DEVELOPMENT OF RAMAN CLINICAL INSTRUMENT FOR TRANSCUTANEOUS GLUCOSE DETECTION

经皮血糖检测拉曼临床仪器的研制

• 批准号: 8170409
• 负责人: CHULHO KONG
• 金额: $ 1.9万
• 依托单位: MASSACHUSETTS INSTITUTE OF TECHNOLOGY
• 依托单位国家: 美国
• 财政年份: 2010
• 资助国家: 美国
• 起止时间: 2010-06-01 至 2011-05-31
• 项目状态: 已结题
• 来源: https://reporter.nih.gov/project-details/8170409
• 关键词: Animal Model; Area; Biological; Blood Glucose; Clinical; Collection; Computer Retrieval of Information on Scientific Projects Database; Detection; Development; Devices; Excision; Fiber; Fiber Optics; Fluorescence; Funding; Glucose; Goals; Gold; Grant; Institution; Lasers; Light; Measurement; Raman Spectrum Analysis; Research; Research Personnel; Resources; Signal Transduction; Source; System; Tissues; United States National Institutes of Health; base; data acquisition; design; flexibility; in vivo; instrument; tissue phantom; tool

This subproject is one of many research subprojects utilizing the resources provided by a Center grant funded by NIH/NCRR. The subproject and investigator (PI) may have received primary funding from another NIH source, and thus could be represented in other CRISP entries. The institution listed is for the Center, which is not necessarily the institution for the investigator. The goal of the proposed subproject is to establish Raman spectroscopy as a viable clinical tool for in vivo measurement of blood glucose, based on our previous successful application in tissue phantoms and animal models. However, the spectral signals emanating from biological tissue are often weak, and therefore efficient collection is essential. Only approximately 1010 of the incident light is Raman scattered, severely limiting data-acquisition rates. The excitation light power that can be delivered to a given area of tissue is limited by undesirable effects such as overheating. It is therefore important to maximize the light collected. While we were able to significantly enhance light collection efficiency in a bench-top system using an off-axis gold coated paraboloidal mirror, the footprint requirements of the clinical instrument necessitate the use of a fiber optic-based excitation and collection device. To accomplish this, we have designed a compact spectroscopic system, that incorporates a tunable laser and a broadband source (which are critical for fluorescence removal and turbidity correction, respectively), alongside a flexible fiber probe capped with a compound parabolic concentrator (CPC).

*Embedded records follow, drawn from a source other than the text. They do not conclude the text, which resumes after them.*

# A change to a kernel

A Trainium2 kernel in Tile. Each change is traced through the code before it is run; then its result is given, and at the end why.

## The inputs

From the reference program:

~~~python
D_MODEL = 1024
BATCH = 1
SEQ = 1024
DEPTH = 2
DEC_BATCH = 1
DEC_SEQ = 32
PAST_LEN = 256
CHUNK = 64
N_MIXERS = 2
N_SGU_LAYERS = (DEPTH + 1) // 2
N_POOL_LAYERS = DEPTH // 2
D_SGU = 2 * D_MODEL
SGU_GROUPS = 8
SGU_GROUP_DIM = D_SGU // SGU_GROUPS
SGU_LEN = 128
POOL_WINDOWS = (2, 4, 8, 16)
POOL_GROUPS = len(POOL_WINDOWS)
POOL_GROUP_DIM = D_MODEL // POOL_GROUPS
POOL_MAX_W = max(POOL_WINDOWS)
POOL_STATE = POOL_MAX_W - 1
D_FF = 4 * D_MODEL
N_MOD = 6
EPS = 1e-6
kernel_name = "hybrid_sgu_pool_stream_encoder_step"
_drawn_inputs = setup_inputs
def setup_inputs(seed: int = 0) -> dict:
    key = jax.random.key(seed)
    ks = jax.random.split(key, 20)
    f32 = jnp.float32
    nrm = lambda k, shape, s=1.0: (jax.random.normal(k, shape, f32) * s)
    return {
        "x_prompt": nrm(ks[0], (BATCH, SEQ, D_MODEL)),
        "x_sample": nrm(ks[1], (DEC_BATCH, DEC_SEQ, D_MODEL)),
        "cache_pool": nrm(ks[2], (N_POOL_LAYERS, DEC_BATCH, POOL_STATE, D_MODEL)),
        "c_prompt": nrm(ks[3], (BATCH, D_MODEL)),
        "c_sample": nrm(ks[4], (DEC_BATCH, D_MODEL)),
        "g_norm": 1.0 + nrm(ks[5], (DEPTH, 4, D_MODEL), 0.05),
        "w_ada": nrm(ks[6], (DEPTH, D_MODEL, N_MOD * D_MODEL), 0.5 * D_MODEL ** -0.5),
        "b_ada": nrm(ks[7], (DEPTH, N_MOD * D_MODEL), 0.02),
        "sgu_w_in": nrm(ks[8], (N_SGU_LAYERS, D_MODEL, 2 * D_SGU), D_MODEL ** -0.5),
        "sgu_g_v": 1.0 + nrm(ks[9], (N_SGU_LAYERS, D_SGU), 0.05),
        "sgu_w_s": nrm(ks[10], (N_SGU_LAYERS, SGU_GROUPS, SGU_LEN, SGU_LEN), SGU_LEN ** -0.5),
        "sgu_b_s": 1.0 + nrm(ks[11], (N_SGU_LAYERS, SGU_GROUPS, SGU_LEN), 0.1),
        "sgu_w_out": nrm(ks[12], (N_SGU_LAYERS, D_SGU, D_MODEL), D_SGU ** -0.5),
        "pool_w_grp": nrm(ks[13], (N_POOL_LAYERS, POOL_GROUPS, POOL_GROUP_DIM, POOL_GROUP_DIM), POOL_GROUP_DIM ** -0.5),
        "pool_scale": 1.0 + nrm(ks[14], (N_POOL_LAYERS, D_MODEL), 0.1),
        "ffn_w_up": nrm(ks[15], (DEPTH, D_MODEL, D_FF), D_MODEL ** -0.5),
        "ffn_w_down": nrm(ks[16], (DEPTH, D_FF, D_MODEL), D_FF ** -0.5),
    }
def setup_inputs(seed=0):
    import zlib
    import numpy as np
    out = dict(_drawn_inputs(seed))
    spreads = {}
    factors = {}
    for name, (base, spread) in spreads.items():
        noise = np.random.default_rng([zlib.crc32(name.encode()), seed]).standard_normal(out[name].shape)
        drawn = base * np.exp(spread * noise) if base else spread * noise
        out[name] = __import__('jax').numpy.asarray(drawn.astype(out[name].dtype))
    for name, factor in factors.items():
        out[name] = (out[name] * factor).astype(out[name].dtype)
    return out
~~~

该子项目是利用该技术的众多研究子项目之一 资源由 NIH/NCRR 资助的中心拨款提供。子项目及 研究者 (PI) 可能已从 NIH 的另一个来源获得主要资金， 因此可以在其他 CRISP 条目中表示。列出的机构是 对于中心来说，它不一定是研究者的机构。 拟议子项目的目标是基于我们之前在组织模型和动物模型中的成功应用，将拉曼光谱建立为体内血糖测量的可行临床工具。然而，从生物组织发出的光谱信号通常很弱，因此有效的收集至关重要。只有大约 1010 的入射光被拉曼散射，严重限制了数据采集率。可以传递到给定组织区域的激发光功率受到诸如过热之类的不良影响的限制。因此，最大化收集的光非常重要。虽然我们能够使用离轴镀金抛物面镜显着提高台式系统中的光收集效率，但临床仪器的占地面积要求需要使用基于光纤的激发和收集设备。为了实现这一目标，我们设计了一个紧凑的光谱系统，该系统包含可调谐激光器和宽带光源（分别对于荧光去除和浊度校正至关重要），以及带有复合抛物面聚光器（CPC）的柔性光纤探头。